To resolve the issue of classification for imbalanced data, some auxiliary methods have emerged. Data sampling is a common one of them, whose aim is to balance the dataset through increasing the sample size of the minority class (oversampling) or decreasing the sample sizes of majority classes (undersampling) before modeling. A famous oversampling method called “synthetic minority over-sampling technique (SMOTE)” is proposed by [
20], where the minority class is oversampled through selecting the proper nearest neighbor samples from the minority class. In [
21,
22], the SMOTE part is modified before its first stage in which samples weight and k-means are added right before selecting nearest neighbor samples from the minority class of a dataset, respectively. Similarly, there are also a series of studies based on undersampling to help better deal with imbalanced data classification [
23]. A number of fuzzy algorithms are combined with these data sampling techniques to handle imbalanced data classification issues. [
24] presented a study in which the synergy between three fuzzy rule-based systems and preprocessing techniques (data sampling included) is analyzed in the issue of classification for imbalanced datasets. In [
25], some new fuzzy decision tree approaches based on hesitant fuzzy sets are proposed to classify imbalanced datasets. An obvious advantage of the above-mentioned data balancing techniques is that they do not depend on the specific classifier and have good adaptability. However, the data are balanced with compromise, i.e., oversampling would increase the size of training set which may cause overfitting problems and undersampling would remove some useful samples from the training data. This is obviously contrary to the nature of data classification. In addition to the method of data sampling, another commonly used approach focuses on modifying the cost function of classification models so that the penalty weight of the misclassified minority samples in the cost function is greater than the one of the misclassified majority samples. The disadvantage is that there are no universally adequate standards to quantify the penalty weight of the misclassified minority samples.

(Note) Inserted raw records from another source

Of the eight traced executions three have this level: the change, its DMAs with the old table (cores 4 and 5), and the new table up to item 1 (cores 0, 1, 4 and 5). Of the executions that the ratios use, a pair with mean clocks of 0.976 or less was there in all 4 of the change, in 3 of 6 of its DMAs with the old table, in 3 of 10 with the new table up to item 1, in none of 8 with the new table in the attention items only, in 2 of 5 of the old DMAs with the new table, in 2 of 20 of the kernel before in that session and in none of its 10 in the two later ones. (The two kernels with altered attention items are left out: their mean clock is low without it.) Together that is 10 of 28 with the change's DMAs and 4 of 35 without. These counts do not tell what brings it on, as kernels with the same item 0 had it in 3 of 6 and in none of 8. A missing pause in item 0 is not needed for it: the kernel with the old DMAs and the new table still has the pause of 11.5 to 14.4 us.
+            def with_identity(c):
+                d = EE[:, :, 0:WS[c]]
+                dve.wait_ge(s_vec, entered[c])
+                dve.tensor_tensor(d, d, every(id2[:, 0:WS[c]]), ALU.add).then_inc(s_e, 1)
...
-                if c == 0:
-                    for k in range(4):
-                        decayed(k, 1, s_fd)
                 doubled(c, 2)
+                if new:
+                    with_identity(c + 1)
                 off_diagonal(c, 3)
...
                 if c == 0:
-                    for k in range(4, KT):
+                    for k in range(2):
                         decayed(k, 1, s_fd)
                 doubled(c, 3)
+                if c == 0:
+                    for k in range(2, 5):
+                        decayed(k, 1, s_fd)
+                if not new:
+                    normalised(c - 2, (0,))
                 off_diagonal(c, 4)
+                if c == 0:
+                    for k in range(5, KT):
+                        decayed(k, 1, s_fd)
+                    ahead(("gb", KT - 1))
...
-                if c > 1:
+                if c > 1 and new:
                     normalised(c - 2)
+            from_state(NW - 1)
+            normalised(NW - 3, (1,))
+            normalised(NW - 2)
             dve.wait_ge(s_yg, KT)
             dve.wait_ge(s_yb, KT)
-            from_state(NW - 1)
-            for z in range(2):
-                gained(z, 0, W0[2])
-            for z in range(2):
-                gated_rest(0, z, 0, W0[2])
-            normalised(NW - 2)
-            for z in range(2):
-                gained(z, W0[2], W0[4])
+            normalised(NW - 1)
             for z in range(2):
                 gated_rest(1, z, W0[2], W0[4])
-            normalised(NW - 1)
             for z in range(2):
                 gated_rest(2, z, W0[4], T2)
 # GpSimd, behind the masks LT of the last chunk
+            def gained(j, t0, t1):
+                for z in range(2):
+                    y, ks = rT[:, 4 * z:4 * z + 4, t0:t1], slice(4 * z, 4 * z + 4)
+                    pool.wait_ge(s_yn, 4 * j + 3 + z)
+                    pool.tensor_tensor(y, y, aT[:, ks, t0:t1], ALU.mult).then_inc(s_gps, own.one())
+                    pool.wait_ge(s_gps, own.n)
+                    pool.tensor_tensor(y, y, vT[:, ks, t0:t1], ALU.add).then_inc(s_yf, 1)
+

The above-mentioned methods aim at improving the classification performance by adding some auxiliary methods, such as data sampling methods. However, interpretability is also a significant requirement when constructing classification models. As we all know, fuzzy rules or fuzzy sets constructed by fuzzy algorithms are usually highly interpretable which can reveal the structure of data. For example, the Takagi–Sugeno–Kang fuzzy classifier [
26], a famous two-stage fuzzy classification model, obtains the antecedent parameters or initial structure characteristics through clustering algorithms [
27,
28]. However, when dealing with imbalanced datasets, the samples in the minority class may be treated as outliers or noise points or be completely ignored when applying clustering methods. This obviously affects the classification performance of imbalanced datasets. Thus, a fuzzy method considering both classification performance and interpretability should be constructed. Information granules are a concept worth considering.
Information granules [
29] are entities composed of data with similar properties or functional adjacency which are the core concept in the field of granular computing (GrC) [
30,
31]. To a certain degree, an information granule is the indistinguishable minimum entity with explicit semantics which can depict data. This implies that data with similar numerical values can be arranged together and abstracted into an information granule with specific fuzzy semantics. This is consistent with the abstract process of building fuzzy sets around data. Since information granules can be built in different formalisms such as one-dimensional intervals, fuzzy sets, rough sets, and so on. Thus, in the view of high dimensionality and the special geometric structure of imbalanced datasets, we can construct two different collections of information granules to depict the characteristics of the majority class and the minority class [
32], respectively. For instance, we can see clearly in
Figure 1 that the hollow square-shape samples can be abstracted into a fuzzy set composing six cube-shaped information granules and the solid dot-shape ones can be abstracted into a fuzzy set containing only one cube-shaped information granule. Intuitively, the data is divided into two parts, i.e., the majority class is represented by a fuzzy set composed of six cubes and the minority one is represented by a fuzzy set composed of only one cube. This intuitive classification process demonstrates the principle of using information granules to classify imbalanced data. Therefore, the objective of this paper is to generate some information granules and then use them to form the fuzzy rules for the classification of imbalanced data. To achieve the objective, we proposed a Minkowski distance-based granular classification method. In our proposed method, the information granules in different Minkowski spaces are constructed based on a spectrum of Minkowski distance, which can well reveal the geometric structure of both the majority class and minority class of data. In other words, our approach aims at improving classification performance by exploring and understanding the geometric characteristics of imbalanced datasets, rather than just using some auxiliary methods. At the first stage of our Minkowski distance-based granular classification method, the imbalanced dataset is divided into two partitions in light of their class labels, viz., the majority class and the minority class. Each sample in each partition is considered a “spot” information granule. At the second stage, a series of bigger union information granules is constructed in each partition through using a Minkowski distance-based merging mechanism. The last stage aims at adjusting the radius of the overlapping information granules and building the granular description for each class of data by uniting the refined information granules contained by each corresponding partition. Subsequently, the granular Minkowski distance-based classification model for imbalanced datasets is constructed and two “If-Then” rules emerge to articulate the granular description for each partition and its minority or majority class label. Compared to the existing fuzzy classification methods for imbalanced datasets, this paper exhibits the following original aspects:
The use of Minkowski distance provides an additional parameter for the proposed fuzzy granular classification algorithm, which helps to understand the geometric characteristics of imbalanced data from more perspectives.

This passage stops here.